Work instructions: Look through the records below for the line holding "project(u, 0, hf)". Write it out exactly, with each following line through the line holding "It lands transposed".

● ● ● ●

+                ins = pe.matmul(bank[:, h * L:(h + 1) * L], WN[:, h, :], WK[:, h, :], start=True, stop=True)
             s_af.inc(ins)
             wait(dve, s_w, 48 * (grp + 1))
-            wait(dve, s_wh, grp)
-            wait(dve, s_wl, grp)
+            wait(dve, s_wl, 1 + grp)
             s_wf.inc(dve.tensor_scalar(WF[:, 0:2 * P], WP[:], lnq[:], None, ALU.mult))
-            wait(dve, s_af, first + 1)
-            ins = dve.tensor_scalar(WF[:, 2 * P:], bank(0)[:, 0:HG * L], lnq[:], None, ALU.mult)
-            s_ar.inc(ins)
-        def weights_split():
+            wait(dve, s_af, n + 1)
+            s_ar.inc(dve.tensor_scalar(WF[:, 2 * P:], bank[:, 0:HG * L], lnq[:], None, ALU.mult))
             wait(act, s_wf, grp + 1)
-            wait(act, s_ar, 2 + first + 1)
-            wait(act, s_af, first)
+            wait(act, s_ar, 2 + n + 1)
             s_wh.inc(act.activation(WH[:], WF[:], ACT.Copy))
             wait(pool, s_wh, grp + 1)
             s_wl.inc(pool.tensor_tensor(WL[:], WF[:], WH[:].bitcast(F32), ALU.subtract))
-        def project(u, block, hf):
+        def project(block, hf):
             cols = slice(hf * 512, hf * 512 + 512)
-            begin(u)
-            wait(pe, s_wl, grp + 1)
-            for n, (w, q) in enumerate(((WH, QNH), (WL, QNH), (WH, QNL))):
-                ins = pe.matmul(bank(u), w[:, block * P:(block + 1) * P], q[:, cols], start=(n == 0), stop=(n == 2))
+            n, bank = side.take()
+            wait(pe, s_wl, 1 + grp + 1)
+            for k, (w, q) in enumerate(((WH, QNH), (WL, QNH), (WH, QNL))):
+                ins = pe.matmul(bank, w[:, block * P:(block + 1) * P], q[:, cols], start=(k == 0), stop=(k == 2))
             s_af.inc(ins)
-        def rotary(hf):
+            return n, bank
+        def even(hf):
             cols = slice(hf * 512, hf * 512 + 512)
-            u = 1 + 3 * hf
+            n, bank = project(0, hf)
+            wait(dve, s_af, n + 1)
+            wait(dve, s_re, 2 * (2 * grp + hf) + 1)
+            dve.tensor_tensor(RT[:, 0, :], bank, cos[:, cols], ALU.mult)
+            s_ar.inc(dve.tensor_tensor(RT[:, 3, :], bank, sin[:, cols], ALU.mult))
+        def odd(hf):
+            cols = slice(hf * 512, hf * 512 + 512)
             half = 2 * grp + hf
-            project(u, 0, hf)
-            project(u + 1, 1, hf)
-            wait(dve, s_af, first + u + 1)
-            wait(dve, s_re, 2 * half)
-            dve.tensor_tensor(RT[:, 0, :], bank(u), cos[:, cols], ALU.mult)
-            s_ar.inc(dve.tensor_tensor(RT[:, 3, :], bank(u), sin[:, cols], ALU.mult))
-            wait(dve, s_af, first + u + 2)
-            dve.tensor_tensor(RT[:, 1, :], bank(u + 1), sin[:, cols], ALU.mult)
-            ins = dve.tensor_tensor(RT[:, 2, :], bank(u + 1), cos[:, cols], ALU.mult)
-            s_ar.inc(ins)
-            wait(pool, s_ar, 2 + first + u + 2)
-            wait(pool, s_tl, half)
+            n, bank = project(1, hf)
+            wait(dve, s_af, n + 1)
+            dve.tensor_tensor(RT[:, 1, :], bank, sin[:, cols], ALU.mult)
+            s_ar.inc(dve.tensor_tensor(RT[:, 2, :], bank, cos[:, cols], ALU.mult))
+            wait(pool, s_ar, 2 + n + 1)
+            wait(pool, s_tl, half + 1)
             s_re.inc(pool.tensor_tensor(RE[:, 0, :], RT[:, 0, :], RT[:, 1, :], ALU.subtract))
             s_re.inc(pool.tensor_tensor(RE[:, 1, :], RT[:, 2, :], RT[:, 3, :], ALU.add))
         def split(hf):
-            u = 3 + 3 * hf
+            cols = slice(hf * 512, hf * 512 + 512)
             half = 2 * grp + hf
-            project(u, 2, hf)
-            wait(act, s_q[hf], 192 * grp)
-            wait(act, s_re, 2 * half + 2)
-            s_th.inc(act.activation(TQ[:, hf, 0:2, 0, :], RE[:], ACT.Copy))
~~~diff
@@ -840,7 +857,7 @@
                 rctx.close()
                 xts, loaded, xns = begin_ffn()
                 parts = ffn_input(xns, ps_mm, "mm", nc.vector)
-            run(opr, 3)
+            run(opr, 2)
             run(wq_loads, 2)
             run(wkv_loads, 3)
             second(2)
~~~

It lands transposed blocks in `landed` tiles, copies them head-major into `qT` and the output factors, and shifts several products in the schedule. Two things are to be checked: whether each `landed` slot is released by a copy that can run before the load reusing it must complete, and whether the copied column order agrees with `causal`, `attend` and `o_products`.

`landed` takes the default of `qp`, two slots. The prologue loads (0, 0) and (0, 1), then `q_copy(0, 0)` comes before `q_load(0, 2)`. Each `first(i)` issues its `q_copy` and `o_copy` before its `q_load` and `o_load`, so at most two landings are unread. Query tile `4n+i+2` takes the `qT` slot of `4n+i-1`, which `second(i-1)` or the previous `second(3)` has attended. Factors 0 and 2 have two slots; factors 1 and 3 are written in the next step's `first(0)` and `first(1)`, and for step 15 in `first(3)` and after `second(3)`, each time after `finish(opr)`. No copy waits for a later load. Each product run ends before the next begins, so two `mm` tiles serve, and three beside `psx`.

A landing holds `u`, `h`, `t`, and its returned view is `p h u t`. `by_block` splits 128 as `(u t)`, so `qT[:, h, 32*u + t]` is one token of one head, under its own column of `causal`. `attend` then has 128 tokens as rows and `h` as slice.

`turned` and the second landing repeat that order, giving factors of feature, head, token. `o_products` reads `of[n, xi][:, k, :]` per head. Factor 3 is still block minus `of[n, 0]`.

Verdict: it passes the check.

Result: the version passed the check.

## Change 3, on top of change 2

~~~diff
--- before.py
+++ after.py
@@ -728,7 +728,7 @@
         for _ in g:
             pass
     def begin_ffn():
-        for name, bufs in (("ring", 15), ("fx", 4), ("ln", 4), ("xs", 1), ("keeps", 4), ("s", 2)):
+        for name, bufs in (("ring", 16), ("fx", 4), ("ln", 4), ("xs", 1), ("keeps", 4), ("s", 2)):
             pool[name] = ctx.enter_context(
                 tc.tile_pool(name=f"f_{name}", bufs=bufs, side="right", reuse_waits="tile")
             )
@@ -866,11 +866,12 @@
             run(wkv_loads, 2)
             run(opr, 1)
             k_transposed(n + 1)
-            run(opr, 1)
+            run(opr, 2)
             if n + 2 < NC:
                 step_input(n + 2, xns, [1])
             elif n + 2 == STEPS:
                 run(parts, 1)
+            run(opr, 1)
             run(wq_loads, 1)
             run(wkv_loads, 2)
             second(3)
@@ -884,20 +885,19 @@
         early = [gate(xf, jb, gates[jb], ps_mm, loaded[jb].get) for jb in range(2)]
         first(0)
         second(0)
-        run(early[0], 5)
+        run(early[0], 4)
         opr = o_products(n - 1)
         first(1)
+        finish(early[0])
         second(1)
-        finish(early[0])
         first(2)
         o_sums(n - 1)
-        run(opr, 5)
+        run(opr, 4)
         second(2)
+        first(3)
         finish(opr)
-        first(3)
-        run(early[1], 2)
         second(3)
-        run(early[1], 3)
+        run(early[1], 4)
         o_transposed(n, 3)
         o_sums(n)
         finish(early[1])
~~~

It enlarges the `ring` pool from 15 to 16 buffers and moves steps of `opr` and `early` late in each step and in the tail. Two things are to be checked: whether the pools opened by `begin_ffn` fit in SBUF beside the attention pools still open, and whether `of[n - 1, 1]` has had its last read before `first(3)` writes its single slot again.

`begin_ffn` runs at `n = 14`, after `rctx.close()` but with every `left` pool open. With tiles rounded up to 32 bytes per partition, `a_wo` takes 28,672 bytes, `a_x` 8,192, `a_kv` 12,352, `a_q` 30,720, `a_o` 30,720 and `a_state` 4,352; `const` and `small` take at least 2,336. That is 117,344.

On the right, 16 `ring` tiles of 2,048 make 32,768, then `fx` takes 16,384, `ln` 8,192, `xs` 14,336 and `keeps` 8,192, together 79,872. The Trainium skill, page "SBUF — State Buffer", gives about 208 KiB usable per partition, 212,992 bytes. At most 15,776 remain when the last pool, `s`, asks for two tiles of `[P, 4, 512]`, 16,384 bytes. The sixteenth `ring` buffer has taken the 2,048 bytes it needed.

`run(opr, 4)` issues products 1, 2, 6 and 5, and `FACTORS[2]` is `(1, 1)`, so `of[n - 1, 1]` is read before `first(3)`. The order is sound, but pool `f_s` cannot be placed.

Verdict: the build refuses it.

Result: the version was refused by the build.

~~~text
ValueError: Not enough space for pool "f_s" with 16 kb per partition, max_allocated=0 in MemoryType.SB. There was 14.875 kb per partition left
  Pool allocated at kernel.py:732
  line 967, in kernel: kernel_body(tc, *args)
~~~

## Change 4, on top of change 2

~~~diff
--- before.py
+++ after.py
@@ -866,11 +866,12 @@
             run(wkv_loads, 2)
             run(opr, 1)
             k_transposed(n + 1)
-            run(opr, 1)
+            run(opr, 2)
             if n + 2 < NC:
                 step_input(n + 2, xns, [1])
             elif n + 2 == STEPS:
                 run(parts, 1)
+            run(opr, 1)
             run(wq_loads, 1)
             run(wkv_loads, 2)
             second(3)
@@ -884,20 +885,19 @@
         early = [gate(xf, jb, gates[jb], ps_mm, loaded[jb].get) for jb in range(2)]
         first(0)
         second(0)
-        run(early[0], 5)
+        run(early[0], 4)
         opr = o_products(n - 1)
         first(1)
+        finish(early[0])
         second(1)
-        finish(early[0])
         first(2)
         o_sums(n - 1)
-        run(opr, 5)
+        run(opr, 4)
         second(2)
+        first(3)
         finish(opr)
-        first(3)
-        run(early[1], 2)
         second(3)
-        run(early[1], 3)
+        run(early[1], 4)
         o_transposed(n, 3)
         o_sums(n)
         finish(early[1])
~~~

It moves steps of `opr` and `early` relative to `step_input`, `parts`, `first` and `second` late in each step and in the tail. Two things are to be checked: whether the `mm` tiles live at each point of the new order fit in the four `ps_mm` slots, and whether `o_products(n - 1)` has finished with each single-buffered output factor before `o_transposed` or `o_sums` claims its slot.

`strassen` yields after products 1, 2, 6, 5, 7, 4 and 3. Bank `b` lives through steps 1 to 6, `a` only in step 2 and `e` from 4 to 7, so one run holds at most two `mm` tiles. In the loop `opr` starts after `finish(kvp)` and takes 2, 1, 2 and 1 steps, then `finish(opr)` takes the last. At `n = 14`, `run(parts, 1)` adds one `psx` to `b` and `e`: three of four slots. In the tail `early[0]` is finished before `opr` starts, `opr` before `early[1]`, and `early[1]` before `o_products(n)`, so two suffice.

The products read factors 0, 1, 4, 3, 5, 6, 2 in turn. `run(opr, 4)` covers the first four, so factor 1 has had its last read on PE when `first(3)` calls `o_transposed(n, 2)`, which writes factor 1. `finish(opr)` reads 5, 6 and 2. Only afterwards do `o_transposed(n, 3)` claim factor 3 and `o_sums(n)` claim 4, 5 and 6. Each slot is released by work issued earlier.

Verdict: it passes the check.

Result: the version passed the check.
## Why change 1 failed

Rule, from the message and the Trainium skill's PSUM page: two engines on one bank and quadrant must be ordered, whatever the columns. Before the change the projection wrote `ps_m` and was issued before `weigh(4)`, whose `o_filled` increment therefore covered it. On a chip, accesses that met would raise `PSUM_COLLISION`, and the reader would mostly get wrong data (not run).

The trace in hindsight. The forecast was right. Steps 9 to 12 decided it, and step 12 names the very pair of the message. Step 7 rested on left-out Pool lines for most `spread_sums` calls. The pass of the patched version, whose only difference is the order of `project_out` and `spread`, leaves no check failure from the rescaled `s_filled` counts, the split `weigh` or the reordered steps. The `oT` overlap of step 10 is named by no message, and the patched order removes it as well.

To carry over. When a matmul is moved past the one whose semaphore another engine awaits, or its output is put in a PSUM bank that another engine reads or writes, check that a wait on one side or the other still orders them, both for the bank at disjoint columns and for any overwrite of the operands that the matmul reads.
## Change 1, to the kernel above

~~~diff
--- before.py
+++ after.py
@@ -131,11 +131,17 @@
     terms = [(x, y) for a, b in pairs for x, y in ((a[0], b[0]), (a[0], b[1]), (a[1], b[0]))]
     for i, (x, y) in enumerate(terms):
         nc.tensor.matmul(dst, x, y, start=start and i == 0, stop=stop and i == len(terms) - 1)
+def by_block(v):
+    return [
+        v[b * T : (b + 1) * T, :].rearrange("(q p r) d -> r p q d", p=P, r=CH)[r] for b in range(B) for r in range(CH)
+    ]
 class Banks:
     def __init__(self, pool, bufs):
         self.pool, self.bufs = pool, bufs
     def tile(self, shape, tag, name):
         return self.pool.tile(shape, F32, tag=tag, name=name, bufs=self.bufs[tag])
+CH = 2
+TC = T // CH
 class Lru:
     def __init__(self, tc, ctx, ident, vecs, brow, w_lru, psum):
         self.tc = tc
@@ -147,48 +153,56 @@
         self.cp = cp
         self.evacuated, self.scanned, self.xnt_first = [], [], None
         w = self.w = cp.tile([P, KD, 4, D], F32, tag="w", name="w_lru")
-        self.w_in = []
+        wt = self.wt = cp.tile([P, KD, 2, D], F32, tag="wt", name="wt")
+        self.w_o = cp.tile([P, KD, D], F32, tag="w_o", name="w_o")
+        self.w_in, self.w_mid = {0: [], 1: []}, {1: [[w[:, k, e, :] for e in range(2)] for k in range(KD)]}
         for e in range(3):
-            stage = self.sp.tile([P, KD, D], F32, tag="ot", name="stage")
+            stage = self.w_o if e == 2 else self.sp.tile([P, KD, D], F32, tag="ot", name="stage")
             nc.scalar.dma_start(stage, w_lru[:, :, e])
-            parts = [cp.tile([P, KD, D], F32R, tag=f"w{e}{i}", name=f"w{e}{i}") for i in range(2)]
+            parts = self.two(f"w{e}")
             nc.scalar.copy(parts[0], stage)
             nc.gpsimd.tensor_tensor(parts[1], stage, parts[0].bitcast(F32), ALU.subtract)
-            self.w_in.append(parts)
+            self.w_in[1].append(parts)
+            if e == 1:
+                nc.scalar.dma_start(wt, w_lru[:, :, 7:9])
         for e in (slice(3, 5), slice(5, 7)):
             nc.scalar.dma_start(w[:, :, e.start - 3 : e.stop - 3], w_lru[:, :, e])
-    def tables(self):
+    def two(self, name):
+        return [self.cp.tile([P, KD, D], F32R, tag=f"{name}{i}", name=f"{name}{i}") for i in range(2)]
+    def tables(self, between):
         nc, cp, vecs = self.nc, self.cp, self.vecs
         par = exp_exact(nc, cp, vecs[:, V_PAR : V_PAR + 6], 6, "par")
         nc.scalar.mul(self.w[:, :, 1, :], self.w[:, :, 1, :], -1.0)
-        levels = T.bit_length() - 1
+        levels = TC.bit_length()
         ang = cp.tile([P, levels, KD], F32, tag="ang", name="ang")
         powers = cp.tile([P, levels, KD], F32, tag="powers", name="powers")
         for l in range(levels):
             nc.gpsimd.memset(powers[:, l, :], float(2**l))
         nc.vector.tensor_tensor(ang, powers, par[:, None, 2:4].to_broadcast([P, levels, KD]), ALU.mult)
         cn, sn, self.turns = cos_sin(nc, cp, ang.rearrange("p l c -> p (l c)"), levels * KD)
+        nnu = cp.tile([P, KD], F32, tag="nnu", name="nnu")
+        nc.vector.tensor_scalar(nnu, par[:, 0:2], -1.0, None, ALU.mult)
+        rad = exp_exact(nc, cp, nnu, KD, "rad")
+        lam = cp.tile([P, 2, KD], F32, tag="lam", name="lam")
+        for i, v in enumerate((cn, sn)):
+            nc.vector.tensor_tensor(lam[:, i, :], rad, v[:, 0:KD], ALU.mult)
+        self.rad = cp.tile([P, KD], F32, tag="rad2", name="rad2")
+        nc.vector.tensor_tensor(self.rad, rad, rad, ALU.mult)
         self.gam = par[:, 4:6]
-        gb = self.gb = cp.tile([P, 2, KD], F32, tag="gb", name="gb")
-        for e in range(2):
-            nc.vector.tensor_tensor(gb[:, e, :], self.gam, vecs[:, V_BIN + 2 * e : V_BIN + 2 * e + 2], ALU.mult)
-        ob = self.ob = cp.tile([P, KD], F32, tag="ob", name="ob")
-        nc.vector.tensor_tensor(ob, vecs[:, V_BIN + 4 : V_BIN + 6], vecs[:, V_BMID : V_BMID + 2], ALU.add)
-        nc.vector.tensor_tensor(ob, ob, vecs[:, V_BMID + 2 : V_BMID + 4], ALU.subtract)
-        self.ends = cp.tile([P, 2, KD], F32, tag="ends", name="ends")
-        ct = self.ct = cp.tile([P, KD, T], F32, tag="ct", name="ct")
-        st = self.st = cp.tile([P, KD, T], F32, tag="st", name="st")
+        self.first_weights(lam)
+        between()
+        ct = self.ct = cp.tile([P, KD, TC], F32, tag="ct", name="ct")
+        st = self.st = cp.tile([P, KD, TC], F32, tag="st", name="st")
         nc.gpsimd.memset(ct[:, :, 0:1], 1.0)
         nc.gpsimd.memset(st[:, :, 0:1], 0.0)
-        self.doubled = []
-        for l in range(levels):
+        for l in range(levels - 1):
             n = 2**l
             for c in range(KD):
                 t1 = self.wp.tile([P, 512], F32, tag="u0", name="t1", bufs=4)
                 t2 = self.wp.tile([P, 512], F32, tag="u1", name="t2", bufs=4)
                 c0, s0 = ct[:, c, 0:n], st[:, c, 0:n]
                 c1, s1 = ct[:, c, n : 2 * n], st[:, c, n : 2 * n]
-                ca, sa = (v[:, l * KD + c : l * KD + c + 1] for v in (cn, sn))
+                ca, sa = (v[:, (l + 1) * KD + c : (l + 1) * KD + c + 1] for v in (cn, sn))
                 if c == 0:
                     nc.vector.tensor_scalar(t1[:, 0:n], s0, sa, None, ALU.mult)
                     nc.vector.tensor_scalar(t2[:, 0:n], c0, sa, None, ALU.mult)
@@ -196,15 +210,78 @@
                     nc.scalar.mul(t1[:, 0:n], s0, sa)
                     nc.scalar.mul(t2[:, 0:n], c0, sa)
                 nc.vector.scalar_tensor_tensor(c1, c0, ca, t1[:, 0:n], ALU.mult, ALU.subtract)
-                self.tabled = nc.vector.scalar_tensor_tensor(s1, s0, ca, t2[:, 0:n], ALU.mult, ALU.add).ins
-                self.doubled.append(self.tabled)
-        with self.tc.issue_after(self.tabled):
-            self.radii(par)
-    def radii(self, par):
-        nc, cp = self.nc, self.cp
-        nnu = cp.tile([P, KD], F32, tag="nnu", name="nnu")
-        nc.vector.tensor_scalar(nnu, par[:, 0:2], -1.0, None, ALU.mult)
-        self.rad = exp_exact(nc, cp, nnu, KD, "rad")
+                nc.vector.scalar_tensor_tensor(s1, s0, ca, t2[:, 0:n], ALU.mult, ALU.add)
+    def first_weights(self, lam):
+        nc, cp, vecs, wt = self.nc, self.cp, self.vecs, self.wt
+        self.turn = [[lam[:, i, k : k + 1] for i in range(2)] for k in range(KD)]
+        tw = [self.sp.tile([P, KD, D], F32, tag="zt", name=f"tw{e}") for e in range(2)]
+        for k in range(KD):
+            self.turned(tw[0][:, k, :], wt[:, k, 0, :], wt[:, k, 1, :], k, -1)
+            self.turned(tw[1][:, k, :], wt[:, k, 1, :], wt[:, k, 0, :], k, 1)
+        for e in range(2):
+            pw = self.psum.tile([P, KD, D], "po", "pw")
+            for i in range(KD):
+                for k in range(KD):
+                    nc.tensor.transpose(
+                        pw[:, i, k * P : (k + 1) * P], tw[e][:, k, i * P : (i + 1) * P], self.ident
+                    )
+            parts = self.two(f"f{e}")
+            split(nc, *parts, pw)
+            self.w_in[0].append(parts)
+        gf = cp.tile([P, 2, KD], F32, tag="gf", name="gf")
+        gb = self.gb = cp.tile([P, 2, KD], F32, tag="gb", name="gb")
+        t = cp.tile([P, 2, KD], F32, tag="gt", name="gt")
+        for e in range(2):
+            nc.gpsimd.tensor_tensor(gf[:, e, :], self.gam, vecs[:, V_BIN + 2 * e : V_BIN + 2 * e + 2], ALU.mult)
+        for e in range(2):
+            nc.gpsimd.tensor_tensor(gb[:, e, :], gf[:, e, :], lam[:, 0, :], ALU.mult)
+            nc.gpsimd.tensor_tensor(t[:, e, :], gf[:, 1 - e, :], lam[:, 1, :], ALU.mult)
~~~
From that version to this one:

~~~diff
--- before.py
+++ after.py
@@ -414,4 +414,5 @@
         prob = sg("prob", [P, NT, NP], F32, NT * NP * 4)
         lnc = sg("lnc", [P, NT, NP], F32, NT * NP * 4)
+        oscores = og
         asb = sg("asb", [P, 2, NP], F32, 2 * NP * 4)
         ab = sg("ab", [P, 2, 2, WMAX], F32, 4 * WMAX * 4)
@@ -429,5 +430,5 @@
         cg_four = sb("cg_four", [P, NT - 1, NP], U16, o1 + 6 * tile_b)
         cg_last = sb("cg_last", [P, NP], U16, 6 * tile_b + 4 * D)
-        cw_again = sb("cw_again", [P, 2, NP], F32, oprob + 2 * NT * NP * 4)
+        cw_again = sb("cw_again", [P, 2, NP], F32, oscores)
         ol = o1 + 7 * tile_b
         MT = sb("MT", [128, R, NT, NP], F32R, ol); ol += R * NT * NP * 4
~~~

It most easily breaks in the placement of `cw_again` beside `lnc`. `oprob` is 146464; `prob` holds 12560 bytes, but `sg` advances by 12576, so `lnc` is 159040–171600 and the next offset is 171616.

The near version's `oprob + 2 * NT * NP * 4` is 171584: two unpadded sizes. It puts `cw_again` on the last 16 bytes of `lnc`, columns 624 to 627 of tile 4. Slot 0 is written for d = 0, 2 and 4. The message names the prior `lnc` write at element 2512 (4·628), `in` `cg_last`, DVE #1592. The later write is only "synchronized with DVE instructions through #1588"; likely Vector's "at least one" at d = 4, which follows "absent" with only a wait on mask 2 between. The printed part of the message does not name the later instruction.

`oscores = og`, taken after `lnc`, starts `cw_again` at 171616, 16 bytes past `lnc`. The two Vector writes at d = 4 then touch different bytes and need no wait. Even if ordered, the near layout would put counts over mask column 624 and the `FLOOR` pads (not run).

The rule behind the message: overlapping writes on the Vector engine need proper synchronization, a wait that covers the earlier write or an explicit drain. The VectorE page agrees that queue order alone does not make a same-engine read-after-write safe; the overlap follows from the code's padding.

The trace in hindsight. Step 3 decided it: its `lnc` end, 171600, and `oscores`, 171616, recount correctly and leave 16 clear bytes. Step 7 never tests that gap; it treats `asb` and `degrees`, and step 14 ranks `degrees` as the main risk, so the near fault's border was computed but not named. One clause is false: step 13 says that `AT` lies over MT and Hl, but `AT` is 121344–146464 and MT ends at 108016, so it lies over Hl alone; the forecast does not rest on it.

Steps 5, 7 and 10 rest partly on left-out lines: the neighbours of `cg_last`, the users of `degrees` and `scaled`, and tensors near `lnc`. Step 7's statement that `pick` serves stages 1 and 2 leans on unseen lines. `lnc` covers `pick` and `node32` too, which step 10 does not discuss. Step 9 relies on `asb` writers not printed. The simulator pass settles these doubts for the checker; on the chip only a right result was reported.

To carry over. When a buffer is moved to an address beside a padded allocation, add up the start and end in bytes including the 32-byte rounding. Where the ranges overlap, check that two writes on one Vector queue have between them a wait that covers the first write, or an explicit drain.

● ● ● ●

Exercise solution:
-            project(u, 0, hf)
-            project(u + 1, 1, hf)
-            wait(dve, s_af, first + u + 1)
-            wait(dve, s_re, 2 * half)
-            dve.tensor_tensor(RT[:, 0, :], bank(u), cos[:, cols], ALU.mult)
-            s_ar.inc(dve.tensor_tensor(RT[:, 3, :], bank(u), sin[:, cols], ALU.mult))
-            wait(dve, s_af, first + u + 2)
-            dve.tensor_tensor(RT[:, 1, :], bank(u + 1), sin[:, cols], ALU.mult)
-            ins = dve.tensor_tensor(RT[:, 2, :], bank(u + 1), cos[:, cols], ALU.mult)
-            s_ar.inc(ins)
-            wait(pool, s_ar, 2 + first + u + 2)
-            wait(pool, s_tl, half)
+            n, bank = project(1, hf)
+            wait(dve, s_af, n + 1)
+            dve.tensor_tensor(RT[:, 1, :], bank, sin[:, cols], ALU.mult)
+            s_ar.inc(dve.tensor_tensor(RT[:, 2, :], bank, cos[:, cols], ALU.mult))
+            wait(pool, s_ar, 2 + n + 1)
+            wait(pool, s_tl, half + 1)
             s_re.inc(pool.tensor_tensor(RE[:, 0, :], RT[:, 0, :], RT[:, 1, :], ALU.subtract))
             s_re.inc(pool.tensor_tensor(RE[:, 1, :], RT[:, 2, :], RT[:, 3, :], ALU.add))
         def split(hf):
-            u = 3 + 3 * hf
+            cols = slice(hf * 512, hf * 512 + 512)
             half = 2 * grp + hf
-            project(u, 2, hf)
-            wait(act, s_q[hf], 192 * grp)
-            wait(act, s_re, 2 * half + 2)
-            s_th.inc(act.activation(TQ[:, hf, 0:2, 0, :], RE[:], ACT.Copy))
~~~diff
@@ -840,7 +857,7 @@
                 rctx.close()
                 xts, loaded, xns = begin_ffn()
                 parts = ffn_input(xns, ps_mm, "mm", nc.vector)
-            run(opr, 3)
+            run(opr, 2)
             run(wq_loads, 2)
             run(wkv_loads, 3)
             second(2)
~~~

It lands transposed blocks in `landed` tiles, copies them head-major into `qT` and the output factors, and shifts several products in the schedule. Two things are to be checked: whether each `landed` slot is released by a copy that can run before the load reusing it must complete, and whether the copied column order agrees with `causal`, `attend` and `o_products`.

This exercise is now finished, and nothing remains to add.